Video Data Catalog

The Essence of Data Catalogs

Analyst on the Essence of Data Catalogs

If we don’t know what data we have,
If we don’t know where to find that data, and
If we don’t have the metadata to manage it effectively,
Analytics is doomed to fail.
     – Dave Wells, Eckerson Group

In this 3-minute excerpt from a recent webcast, hear Dave Well’s concise explanation of how a data catalog fits in the analytics ecosystem. Click below to view the video.

Video Transcript

Okay, data cataloging manages the inventory of datasets, by collecting and maintaining the metadata that is the critical infrastructure of the analytics ecosystem. Let me repeat that, the critical understructure of the analytics ecosystem.
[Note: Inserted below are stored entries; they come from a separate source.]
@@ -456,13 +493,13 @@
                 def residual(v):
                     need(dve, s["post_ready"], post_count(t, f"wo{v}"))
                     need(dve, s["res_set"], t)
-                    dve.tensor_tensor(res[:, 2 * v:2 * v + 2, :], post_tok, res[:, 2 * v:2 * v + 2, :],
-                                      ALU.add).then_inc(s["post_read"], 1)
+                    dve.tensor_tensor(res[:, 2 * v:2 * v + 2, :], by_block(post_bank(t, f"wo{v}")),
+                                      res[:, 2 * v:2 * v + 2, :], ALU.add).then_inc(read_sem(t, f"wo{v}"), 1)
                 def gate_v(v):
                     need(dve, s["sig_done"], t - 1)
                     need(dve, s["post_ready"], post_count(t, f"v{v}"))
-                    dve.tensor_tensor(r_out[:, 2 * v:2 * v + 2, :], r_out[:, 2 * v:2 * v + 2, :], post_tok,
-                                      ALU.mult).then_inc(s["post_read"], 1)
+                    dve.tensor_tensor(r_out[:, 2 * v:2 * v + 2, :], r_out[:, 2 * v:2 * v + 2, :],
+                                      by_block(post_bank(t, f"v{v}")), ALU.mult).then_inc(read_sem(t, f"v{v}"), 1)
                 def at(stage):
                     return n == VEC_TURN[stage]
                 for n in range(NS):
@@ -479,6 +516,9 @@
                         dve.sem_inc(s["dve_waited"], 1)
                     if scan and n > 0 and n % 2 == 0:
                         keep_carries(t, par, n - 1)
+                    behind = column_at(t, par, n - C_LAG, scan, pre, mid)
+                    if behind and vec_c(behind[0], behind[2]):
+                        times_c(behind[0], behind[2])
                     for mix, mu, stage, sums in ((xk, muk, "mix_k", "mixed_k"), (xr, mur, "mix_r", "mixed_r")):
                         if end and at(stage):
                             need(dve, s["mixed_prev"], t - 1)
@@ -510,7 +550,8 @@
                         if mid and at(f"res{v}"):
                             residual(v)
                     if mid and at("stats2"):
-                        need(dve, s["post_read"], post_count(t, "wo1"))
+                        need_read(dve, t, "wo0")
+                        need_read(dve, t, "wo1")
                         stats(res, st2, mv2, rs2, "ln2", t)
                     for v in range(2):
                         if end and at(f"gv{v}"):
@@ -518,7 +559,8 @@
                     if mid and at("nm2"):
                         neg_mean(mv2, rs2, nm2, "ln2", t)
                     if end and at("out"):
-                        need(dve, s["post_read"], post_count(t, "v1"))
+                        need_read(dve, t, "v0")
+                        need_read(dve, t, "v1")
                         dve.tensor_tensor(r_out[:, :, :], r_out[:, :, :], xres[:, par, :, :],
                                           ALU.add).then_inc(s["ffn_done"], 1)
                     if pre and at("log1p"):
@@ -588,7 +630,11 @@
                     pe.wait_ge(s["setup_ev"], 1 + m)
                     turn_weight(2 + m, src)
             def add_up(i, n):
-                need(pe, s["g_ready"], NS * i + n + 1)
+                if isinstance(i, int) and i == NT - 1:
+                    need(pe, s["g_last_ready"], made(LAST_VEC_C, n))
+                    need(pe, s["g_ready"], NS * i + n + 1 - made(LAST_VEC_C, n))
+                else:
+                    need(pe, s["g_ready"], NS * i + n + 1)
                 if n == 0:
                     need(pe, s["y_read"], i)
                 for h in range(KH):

If we don’t know what data we have, if we don’t know where to find that data, if we don’t have the metadata to manage it effectively, analytics is doomed to failure.
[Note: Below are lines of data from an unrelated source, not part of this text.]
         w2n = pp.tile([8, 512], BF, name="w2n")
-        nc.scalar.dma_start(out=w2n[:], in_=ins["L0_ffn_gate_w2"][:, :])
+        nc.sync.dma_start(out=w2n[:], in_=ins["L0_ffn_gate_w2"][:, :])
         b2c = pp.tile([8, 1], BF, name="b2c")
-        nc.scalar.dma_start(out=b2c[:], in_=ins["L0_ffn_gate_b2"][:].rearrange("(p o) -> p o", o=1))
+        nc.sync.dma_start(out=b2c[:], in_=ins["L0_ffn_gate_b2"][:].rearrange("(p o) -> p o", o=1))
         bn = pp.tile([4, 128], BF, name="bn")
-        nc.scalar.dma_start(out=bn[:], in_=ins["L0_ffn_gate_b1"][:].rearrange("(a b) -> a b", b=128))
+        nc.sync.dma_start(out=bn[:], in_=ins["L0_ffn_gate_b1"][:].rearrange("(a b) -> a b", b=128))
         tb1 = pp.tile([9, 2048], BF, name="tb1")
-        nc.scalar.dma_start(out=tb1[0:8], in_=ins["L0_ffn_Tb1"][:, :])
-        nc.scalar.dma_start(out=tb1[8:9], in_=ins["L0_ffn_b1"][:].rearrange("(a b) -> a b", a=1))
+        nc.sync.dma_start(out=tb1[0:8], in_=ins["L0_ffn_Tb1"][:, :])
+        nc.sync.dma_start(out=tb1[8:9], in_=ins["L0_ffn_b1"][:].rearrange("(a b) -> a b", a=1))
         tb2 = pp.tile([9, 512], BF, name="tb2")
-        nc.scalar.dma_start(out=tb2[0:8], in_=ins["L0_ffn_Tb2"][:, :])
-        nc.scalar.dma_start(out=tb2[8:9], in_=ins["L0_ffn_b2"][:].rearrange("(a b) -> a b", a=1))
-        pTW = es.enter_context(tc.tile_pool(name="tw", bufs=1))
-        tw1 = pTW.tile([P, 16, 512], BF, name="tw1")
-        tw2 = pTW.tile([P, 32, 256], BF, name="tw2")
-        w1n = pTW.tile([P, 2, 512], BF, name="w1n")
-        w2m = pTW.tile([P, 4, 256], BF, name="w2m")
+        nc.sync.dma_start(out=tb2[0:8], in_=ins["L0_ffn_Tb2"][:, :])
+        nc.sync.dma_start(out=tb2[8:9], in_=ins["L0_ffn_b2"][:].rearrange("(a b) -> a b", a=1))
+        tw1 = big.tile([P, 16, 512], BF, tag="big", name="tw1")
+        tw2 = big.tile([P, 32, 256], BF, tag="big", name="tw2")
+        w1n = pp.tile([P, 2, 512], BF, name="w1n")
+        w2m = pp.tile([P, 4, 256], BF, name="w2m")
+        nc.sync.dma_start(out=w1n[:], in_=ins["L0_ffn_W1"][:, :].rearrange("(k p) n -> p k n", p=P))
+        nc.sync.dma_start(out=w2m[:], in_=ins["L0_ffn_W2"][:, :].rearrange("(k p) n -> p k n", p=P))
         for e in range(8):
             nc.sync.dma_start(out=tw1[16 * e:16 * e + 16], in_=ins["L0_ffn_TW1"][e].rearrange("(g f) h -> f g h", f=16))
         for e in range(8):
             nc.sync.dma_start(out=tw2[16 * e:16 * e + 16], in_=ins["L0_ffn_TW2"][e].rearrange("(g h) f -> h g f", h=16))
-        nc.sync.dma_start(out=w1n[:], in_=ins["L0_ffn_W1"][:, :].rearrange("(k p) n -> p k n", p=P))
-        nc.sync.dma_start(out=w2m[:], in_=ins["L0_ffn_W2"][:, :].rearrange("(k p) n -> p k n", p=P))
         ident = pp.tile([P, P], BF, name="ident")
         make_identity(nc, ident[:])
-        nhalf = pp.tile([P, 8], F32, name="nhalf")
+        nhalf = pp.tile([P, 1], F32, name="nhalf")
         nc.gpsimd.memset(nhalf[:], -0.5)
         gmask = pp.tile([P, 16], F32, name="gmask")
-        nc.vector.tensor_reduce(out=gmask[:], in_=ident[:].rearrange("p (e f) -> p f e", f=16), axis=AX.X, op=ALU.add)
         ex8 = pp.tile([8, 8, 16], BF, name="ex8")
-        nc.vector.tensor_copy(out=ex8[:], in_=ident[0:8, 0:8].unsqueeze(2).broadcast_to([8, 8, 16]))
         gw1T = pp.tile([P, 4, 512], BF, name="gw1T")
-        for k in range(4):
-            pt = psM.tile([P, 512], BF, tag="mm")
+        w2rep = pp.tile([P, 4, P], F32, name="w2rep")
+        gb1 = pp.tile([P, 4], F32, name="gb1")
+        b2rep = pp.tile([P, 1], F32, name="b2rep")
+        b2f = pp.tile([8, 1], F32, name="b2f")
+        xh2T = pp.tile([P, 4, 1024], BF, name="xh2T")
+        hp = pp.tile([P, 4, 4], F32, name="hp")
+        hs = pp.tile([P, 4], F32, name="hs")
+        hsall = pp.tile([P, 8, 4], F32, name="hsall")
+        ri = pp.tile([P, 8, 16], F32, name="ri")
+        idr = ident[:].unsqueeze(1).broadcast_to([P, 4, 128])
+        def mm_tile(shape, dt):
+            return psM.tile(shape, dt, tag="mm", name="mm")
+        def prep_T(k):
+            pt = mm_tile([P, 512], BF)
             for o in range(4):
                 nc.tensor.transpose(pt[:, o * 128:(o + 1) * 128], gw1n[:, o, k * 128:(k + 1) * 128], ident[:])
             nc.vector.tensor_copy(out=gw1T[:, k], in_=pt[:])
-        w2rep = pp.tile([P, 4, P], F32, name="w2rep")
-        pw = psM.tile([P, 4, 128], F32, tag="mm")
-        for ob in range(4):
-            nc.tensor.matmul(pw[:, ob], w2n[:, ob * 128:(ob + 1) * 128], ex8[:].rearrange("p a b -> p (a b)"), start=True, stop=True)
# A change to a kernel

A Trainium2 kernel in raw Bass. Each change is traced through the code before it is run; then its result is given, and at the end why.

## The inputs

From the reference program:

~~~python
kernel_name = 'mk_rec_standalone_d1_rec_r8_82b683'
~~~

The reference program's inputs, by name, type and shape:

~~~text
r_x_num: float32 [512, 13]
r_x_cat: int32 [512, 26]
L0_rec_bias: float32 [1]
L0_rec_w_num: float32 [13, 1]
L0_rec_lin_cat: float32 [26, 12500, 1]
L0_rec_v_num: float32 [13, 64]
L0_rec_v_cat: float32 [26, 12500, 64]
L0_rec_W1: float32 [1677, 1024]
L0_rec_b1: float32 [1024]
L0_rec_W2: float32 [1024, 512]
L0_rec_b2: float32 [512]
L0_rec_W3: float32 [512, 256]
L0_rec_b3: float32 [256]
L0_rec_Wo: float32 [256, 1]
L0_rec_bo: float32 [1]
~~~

The data catalog connects people with data. It’s designed to help people find, evaluate, understand, and acquire the data that they need to do their jobs. This is especially important in the world of self-service analytics, where many of those line-of-business analysts don’t know where all the data resides or what datasets exist, and they spend a tremendous amount of time seeking data. So, a catalog is especially valuable to self-service data consumers.

IT organizations can’t possibly provide all of the data needed by the growing numbers of people who analyze data. So, we’re working today in a world where most self-service analysts are working blind. They don’t have visibility into the datasets that exist. They can’t see the contents of those datasets. They don’t fully understand the quality and the usefulness of each.

As a result, they spend too much time searching for data and working to understand it. Sometimes they misunderstand. Frequently they recreate datasets or variations of datasets that already exist. So, we create yet another problem with redundancy. And, any data management professional knows that with redundancy comes inconsistency. And, after all these years that we’ve spent integrating data, this takes us on a path toward disintegration.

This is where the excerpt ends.